Approximate phosphorus production potentials of 130 [kt a−1] and 1300 [kt a−1] from concentrated urban and livestock areas respectively are determined for continental Africa. The phosphorus demand for optimal, water restricted yield in Africa for the six major crops is approximately 1 [mt a−1], which equals 12 % of the global crop demand. Continental wide struvite precipitation from major urban population centres can theoretically then satisfy a maximum of 13 % of the agricultural demand for these crops. The Lake Victoria and South African regions show a higher than average density of fluxes in sustainable trade. The first areas to offer competitive sustainable phosphorus lie in these regions, entering the market around prices of 600 [USD t−1] P. The African market in recoverables, i.e. recycled phosphorus, expands further at 800 [USD t−1], and continues to grow in smaller amounts at higher prices.

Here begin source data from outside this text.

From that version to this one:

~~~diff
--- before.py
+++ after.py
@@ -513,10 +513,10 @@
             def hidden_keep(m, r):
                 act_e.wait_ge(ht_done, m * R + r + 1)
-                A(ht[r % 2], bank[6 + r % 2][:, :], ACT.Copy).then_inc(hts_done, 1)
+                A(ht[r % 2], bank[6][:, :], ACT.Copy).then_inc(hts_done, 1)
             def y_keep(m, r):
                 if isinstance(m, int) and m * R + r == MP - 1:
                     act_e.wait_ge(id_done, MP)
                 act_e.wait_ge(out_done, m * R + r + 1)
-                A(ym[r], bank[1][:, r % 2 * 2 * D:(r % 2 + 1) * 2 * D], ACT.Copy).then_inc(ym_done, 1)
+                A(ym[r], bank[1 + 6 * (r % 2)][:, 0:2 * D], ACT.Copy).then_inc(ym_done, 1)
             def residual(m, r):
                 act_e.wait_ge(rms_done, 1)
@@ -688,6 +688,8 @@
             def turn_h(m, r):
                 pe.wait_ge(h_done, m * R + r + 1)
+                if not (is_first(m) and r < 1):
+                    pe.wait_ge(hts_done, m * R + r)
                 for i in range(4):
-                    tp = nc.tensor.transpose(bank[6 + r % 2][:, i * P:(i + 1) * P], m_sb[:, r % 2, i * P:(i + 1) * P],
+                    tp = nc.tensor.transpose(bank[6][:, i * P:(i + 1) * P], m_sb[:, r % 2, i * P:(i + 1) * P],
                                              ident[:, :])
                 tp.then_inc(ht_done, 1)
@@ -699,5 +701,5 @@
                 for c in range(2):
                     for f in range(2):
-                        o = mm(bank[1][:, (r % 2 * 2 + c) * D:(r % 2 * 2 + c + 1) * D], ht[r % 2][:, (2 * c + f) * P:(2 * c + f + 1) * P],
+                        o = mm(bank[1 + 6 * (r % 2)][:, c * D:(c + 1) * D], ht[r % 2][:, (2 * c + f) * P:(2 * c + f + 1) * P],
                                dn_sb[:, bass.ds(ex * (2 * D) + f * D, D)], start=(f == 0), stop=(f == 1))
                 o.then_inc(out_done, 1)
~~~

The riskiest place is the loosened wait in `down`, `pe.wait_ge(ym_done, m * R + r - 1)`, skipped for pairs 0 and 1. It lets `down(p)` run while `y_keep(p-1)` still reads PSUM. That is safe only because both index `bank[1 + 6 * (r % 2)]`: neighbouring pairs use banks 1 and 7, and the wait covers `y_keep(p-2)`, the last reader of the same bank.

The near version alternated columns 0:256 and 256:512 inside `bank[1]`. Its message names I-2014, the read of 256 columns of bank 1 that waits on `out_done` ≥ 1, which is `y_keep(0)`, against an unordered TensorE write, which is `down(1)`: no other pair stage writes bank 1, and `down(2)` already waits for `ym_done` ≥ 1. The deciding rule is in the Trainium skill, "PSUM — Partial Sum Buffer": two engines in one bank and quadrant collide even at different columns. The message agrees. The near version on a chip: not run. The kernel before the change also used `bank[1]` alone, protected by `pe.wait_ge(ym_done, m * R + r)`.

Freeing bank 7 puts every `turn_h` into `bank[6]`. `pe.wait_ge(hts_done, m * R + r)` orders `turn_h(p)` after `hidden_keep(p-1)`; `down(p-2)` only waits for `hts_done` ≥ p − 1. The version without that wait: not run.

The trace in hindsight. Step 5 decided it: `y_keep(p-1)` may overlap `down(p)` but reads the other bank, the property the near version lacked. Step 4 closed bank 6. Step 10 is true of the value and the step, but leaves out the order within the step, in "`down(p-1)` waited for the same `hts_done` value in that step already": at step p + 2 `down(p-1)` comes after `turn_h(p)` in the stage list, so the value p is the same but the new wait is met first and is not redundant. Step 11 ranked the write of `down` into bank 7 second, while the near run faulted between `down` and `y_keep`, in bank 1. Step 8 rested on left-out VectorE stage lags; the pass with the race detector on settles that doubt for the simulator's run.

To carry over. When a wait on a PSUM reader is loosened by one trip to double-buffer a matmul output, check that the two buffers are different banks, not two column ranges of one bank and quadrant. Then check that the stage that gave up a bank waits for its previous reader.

The model offers a simple framework for network assessment of optimal global phosphorus trade and maximum phosphorus potentials. Provided it is at global scale and that we have only discussed outcome relevant for Africa, however, the study is also superimposed with many generalisations and assumptions that introduce many side notes to its validation. Inaccuracies in assessing the urban and livestock production potentials due to generalization of throughput figures, the inconsideration for trans-Atlantic trade, the as-the-crow-flies distance method, assumptions of free trade, as well as the cost equation assuming land transport costs per kilometre – disregarding cheaper costs for shipping – all possibly contribute to an over approximation of the market prices.
Sustainable products become more competitive with higher market prices for phosphorus. Higher market prices are created as the price of fuel rises, mine exploitation costs increase and total supply decreases. Sustainable sources already have a potential to be competitive in South Africa, the Victoria Lake region and Nigeria given the close proximity of production and demand nodes of significant supply and demands, and their relative distance from the world's largest phosphate mines. The introduction of recovered products to the market will result in: (1) an increase in access to fertilisers within Africa and elsewhere, (2) lower phosphorus cost, (3) cause for a significant reduction in transport associated emissions, (4) stimulate the treatment of wastewater, and (5) contribute to improving food security.
This study's produced datasets are no longer available with the updating of the model. The complete and updated datasets are available from the corresponding author on request.
The authors declare that they have no conflict of interest.
This article is part of the special issue “Water security and the food–water–energy nexus: drivers, responses and feedbacks at local to
global scales”. It is a result of the IAHS Scientific Assembly 2017, Port Elizabeth, South Africa, 10–14 July 2017.